Case in point: while Walt's busy preparing for another robbery attempt, Kevin is being seduced by a flirtatious and rebellious seventeen-year-old girl with the unlikely name of Summer Sumner. Summer arrived in Sun Valley with her father on his private jet. Her father, who once produced a highly successful caper movie but was never able to repeat the feat, is in severe financial trouble. Summer doesn't care—she just wants to get away and Kevin is her unsuspecting accessory. Her somewhat vague plan is interrupted when she and Kevin cross paths with a group of determined thieves. In fact, it seems like the sole reason for Summer's flight plan is to manipulate circumstances to put her and Kevin in harm's way.

This is symptomatic of the book's biggest problem—the thieves have concocted a needlessly complicated plot when their goal is easily attainable.
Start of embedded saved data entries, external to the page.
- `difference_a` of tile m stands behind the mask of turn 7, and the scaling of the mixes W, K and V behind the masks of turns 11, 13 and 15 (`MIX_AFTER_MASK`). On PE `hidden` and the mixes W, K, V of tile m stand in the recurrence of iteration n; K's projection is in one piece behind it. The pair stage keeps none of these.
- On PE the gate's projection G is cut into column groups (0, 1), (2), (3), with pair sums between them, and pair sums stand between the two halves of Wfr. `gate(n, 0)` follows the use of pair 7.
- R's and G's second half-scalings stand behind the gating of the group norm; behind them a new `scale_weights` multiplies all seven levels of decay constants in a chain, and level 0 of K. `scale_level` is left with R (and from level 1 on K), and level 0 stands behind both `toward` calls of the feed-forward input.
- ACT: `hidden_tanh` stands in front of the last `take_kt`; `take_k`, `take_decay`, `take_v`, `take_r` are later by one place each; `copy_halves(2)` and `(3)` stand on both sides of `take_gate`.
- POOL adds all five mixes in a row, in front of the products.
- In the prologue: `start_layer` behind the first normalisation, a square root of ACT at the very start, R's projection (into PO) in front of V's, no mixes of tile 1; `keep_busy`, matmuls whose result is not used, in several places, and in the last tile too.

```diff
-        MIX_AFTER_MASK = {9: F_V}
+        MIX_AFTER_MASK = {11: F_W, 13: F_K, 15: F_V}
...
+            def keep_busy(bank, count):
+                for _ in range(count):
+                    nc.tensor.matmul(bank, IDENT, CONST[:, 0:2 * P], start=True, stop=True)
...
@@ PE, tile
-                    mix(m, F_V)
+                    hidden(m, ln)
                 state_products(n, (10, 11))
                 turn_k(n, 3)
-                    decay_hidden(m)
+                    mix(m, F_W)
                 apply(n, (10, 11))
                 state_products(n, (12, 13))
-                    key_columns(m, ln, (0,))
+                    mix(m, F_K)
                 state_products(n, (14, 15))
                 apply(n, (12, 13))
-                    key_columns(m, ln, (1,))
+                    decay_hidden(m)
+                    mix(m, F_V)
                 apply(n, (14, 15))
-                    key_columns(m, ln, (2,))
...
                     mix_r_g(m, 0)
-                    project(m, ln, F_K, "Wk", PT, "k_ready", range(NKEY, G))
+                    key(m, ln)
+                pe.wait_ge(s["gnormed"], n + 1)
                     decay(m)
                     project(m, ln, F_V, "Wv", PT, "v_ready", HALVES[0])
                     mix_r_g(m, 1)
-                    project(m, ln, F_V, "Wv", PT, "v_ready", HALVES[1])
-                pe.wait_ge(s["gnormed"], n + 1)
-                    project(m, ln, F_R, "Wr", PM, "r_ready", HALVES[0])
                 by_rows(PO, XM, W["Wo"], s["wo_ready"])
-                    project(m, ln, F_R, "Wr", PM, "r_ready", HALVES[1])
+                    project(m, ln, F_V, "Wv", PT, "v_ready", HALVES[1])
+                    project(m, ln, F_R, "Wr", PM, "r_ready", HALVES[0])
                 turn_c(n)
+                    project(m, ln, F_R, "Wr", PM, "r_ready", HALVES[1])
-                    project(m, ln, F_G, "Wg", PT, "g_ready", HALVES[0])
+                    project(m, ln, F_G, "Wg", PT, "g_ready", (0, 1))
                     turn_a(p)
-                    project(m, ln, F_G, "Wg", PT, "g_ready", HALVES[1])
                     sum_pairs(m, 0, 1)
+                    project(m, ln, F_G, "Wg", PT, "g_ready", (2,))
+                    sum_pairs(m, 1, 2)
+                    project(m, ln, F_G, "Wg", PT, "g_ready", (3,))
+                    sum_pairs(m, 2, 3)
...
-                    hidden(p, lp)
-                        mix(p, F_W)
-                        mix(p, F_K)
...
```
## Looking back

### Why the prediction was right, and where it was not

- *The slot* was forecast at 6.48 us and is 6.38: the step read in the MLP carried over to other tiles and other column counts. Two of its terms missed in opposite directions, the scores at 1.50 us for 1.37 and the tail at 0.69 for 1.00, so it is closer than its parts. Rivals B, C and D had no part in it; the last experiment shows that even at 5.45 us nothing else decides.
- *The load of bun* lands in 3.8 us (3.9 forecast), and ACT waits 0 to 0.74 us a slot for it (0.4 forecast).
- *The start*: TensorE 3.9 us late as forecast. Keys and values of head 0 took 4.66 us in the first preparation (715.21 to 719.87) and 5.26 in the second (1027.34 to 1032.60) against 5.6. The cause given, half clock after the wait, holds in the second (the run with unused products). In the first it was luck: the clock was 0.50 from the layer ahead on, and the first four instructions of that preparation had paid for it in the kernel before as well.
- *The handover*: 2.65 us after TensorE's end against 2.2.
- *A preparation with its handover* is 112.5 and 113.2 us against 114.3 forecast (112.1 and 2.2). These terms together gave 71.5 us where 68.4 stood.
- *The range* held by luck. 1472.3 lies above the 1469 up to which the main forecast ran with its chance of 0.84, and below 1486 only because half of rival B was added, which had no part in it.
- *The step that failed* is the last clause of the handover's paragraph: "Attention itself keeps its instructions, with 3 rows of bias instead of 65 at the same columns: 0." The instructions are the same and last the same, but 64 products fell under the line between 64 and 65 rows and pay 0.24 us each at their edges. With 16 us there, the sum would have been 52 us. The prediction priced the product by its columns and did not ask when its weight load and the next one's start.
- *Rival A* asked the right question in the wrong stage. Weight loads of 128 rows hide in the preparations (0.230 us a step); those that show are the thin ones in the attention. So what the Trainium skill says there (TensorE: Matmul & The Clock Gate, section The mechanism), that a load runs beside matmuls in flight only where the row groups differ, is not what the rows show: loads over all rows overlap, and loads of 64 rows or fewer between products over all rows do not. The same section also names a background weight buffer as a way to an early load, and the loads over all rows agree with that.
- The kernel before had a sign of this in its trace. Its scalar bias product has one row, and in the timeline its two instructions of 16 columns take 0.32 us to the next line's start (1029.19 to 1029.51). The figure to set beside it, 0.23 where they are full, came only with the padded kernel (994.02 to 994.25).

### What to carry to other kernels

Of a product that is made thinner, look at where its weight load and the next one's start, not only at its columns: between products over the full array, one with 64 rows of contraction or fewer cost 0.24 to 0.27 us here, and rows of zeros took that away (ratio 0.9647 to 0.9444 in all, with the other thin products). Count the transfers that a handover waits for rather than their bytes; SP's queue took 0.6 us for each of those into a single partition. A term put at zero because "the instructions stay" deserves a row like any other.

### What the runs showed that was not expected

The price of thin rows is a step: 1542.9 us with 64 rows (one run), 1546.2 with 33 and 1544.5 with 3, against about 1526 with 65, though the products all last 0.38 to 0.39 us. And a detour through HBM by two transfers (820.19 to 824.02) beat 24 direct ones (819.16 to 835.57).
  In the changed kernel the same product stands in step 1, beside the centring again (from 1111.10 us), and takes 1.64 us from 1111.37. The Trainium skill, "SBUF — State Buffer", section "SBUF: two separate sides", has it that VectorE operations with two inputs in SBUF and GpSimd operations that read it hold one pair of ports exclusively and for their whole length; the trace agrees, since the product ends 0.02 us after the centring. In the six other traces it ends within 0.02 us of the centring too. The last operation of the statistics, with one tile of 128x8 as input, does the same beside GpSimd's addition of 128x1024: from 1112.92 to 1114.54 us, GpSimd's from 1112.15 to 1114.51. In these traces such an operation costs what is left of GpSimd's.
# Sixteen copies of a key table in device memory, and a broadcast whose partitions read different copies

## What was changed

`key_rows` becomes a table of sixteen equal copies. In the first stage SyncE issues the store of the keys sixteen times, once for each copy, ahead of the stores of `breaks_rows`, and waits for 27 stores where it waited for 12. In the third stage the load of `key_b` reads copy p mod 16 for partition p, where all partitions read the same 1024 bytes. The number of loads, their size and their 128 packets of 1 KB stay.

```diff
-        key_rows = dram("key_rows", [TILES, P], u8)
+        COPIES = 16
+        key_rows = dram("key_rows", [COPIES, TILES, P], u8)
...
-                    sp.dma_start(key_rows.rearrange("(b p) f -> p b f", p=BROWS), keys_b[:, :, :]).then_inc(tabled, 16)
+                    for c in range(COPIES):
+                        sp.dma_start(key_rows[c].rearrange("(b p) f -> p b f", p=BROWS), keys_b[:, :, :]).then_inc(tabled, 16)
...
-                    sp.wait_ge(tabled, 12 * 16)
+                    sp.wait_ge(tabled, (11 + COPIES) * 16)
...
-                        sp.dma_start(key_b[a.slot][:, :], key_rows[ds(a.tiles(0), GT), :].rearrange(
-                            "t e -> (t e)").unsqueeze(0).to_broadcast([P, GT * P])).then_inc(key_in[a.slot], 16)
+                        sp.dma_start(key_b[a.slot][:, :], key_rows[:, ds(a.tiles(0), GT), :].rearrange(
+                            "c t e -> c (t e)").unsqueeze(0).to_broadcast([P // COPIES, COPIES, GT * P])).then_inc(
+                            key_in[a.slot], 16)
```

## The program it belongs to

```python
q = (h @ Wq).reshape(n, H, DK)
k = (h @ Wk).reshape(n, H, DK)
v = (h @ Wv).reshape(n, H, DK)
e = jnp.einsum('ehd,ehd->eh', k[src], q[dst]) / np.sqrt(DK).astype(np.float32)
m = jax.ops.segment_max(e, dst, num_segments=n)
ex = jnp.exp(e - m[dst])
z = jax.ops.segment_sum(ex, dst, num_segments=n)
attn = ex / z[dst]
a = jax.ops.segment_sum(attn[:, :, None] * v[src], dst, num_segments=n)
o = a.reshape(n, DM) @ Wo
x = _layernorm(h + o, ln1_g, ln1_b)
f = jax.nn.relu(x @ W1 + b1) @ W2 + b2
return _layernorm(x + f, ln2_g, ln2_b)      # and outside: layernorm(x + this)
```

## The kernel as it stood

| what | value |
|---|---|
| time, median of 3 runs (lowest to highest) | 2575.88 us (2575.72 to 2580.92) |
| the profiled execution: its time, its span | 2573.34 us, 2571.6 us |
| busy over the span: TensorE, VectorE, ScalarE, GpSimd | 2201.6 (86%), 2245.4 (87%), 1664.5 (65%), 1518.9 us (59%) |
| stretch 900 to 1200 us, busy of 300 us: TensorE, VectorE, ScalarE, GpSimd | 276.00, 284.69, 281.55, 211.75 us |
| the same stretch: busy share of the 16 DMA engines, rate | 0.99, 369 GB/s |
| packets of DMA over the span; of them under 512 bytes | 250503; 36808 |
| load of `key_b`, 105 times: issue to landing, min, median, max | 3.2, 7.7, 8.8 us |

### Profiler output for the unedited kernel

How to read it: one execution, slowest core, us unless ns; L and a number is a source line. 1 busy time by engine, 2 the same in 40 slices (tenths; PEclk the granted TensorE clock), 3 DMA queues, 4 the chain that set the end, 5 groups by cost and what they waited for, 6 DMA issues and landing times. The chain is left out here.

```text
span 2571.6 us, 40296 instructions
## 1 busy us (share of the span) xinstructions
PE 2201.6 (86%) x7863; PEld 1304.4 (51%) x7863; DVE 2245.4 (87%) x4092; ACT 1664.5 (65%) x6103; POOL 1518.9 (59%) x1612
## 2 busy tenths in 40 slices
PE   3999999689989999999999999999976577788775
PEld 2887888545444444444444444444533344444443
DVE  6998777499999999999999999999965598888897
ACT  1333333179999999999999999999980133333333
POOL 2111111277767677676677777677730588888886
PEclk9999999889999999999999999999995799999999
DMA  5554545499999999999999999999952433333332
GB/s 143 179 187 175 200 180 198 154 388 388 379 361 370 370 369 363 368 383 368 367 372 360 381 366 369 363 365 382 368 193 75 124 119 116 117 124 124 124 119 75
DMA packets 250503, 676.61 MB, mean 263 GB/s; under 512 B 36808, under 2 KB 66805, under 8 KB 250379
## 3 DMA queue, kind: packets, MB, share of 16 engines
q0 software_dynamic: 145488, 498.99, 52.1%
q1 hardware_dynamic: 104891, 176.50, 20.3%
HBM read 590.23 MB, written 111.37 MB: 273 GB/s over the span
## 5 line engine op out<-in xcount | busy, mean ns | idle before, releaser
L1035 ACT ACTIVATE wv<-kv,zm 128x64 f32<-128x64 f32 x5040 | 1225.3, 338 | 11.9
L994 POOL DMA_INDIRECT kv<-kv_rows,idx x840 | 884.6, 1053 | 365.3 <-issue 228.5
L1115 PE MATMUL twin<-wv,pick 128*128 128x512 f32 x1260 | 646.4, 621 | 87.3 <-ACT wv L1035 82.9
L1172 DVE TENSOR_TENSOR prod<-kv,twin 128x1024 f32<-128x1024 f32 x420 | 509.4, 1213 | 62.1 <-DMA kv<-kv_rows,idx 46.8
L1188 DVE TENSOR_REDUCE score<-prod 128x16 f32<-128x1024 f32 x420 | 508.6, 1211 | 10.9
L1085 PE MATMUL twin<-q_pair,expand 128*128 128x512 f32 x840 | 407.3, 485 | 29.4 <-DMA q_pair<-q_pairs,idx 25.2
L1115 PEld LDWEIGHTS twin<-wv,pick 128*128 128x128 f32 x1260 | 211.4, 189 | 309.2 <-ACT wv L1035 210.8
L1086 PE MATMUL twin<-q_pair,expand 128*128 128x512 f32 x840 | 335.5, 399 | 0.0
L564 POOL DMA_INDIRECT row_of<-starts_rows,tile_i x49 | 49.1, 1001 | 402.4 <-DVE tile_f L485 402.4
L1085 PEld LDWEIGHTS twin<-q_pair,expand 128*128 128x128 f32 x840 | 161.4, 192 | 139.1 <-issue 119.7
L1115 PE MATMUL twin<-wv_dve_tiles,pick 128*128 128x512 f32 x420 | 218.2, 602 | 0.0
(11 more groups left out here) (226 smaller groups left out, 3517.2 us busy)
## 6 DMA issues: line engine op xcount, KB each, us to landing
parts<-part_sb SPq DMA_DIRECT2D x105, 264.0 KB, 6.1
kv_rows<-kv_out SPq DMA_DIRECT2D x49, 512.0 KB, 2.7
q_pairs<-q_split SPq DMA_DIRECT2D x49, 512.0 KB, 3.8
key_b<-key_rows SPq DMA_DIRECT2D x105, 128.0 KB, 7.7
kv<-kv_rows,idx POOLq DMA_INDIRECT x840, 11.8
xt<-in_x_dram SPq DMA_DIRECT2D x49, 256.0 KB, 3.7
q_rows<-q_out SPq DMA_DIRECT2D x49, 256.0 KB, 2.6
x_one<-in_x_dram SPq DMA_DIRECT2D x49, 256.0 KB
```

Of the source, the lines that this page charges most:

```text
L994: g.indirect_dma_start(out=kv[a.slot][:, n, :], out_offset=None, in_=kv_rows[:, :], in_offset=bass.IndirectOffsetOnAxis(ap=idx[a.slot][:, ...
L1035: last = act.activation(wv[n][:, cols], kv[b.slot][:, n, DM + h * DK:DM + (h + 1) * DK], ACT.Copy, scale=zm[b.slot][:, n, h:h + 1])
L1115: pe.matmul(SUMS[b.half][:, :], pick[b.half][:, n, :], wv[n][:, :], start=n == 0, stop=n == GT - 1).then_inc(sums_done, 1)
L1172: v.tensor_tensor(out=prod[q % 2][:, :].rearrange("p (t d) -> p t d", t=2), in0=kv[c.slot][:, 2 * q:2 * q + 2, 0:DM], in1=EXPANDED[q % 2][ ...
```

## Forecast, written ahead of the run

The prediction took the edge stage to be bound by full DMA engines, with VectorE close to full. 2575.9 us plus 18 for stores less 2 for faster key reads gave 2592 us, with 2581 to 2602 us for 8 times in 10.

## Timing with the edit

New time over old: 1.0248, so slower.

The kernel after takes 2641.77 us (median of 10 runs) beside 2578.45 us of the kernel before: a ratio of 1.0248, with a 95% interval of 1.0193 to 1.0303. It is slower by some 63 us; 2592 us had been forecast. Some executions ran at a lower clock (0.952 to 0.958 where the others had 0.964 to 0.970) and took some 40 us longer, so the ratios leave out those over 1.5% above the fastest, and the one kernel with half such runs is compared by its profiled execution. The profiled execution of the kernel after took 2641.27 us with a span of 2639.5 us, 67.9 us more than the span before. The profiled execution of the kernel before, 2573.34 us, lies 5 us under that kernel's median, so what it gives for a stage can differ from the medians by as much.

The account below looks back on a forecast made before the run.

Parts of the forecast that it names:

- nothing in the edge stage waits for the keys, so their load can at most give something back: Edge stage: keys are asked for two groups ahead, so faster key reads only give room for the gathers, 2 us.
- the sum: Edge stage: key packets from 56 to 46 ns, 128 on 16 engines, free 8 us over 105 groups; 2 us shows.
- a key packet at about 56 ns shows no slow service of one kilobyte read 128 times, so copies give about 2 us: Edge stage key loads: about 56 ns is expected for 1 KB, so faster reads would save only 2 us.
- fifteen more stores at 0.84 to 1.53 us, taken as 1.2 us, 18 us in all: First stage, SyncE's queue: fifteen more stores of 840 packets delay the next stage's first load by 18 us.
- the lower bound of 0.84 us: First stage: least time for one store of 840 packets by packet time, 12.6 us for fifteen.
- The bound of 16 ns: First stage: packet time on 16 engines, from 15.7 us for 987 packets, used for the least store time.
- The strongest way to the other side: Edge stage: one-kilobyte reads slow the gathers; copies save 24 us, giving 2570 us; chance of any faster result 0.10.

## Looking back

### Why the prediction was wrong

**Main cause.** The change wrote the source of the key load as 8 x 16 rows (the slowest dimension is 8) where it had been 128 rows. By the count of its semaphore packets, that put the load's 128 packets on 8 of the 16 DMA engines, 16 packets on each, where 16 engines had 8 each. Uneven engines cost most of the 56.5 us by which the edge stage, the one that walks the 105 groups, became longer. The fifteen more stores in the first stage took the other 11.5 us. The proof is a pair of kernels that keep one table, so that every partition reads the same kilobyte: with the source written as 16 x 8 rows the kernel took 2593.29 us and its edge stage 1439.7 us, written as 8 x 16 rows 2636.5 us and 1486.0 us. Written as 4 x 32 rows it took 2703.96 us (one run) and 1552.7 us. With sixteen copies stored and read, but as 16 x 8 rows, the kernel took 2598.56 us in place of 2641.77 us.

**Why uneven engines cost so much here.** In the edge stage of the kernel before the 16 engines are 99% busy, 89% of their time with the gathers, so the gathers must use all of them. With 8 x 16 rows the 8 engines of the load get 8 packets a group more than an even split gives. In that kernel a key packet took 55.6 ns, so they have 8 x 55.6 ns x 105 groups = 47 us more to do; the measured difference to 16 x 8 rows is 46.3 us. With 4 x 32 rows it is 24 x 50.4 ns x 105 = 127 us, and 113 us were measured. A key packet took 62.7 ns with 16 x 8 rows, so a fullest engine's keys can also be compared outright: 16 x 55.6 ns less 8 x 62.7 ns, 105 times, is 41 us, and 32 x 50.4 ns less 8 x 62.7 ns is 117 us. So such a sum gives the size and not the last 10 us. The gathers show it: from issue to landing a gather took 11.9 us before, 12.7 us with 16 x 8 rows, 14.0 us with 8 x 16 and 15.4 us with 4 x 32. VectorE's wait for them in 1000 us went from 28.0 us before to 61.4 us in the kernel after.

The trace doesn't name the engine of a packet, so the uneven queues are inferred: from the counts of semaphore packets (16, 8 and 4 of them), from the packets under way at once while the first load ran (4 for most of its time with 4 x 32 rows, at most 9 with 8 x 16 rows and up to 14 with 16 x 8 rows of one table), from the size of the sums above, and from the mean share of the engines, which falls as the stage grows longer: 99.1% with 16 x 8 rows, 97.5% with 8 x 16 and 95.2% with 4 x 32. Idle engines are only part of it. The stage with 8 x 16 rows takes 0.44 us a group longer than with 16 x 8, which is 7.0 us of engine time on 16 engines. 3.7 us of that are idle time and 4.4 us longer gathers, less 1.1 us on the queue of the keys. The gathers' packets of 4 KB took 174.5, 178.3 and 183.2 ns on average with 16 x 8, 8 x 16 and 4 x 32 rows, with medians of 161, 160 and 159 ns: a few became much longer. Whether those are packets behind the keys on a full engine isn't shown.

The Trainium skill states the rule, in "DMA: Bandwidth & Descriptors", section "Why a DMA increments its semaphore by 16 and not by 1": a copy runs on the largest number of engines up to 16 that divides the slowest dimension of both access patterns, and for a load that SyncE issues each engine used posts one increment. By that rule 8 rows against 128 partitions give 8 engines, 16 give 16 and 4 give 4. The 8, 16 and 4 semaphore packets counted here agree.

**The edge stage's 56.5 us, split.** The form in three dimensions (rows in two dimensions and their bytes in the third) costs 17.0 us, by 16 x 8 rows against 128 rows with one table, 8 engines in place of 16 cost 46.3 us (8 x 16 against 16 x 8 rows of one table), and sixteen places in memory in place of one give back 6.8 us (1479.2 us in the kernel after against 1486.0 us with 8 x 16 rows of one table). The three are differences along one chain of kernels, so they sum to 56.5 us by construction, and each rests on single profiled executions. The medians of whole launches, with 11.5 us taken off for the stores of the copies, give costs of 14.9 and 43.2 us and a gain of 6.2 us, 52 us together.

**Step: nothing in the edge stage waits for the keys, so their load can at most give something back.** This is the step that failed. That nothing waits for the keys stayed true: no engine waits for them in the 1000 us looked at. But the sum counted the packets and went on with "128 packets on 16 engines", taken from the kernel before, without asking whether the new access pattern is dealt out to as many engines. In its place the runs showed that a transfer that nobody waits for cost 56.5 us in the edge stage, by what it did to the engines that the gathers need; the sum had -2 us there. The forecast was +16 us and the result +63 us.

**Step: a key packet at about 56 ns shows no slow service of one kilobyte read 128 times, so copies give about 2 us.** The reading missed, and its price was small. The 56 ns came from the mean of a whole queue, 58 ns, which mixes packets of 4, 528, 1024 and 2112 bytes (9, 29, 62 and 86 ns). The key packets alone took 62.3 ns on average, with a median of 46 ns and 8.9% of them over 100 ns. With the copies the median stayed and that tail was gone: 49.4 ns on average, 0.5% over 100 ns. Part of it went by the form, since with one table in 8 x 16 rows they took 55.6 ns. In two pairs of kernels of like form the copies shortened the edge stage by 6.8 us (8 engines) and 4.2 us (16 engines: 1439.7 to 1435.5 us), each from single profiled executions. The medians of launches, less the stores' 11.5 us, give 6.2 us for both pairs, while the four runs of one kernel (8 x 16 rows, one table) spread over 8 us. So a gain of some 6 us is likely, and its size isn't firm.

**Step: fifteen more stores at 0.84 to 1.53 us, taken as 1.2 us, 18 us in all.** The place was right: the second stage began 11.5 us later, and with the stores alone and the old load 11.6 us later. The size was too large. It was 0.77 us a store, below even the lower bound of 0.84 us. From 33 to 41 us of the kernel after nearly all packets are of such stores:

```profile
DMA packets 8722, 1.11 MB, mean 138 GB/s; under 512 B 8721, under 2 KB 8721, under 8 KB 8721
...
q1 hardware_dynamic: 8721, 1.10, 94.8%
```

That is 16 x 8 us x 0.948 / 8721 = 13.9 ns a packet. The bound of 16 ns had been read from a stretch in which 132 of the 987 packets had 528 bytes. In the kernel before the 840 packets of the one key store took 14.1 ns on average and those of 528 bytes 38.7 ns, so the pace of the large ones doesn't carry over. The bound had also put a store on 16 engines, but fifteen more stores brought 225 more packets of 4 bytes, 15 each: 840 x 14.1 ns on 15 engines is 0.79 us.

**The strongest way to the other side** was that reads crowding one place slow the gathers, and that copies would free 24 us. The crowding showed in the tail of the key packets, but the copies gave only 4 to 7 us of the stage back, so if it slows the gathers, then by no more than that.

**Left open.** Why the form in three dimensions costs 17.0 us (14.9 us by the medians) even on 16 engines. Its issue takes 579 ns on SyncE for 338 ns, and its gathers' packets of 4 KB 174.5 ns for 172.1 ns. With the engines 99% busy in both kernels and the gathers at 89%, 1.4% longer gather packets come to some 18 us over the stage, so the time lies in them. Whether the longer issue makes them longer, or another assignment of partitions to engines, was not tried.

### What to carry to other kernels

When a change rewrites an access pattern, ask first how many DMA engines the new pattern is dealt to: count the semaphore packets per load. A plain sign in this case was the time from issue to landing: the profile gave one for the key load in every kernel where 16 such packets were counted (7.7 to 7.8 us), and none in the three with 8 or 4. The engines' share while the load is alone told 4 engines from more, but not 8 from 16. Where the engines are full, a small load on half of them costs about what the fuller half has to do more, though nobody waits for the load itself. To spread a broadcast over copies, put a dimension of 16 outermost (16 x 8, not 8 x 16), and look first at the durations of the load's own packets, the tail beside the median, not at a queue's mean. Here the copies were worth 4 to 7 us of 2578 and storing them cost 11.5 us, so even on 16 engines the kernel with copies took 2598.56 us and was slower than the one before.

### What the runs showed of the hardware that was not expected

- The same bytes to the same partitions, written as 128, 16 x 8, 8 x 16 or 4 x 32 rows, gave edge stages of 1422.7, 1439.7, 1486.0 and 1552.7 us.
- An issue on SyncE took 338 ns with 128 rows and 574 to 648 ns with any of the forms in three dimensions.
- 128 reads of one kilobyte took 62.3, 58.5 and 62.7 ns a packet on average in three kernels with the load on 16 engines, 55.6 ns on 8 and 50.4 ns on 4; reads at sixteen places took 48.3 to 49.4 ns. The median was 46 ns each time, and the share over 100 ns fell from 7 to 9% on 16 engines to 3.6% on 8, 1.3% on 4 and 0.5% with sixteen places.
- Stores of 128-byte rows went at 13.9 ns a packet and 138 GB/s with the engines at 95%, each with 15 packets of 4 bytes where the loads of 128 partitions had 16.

All their machinations and diversions and distractions don't serve any point when they're able to simply walk away with their objective. It makes the book seem too clever by half. All that subterfuge—it begs the question of what would have happened had the first attempt on the wine succeeded?

However, in the second half of the book, once Kevin and Summer get tangled up with the caper, things get much more exciting and far less contrived. Everyone's established survival skills kick into gear, including those of a solitary caretaker, John Cumberland, who gets caught up in the thieves' escape plan.

In the final analysis, Killer Summer lives up to its billing—it is a rollicking beach read, once readers get past the artificial complications that get the ball rolling.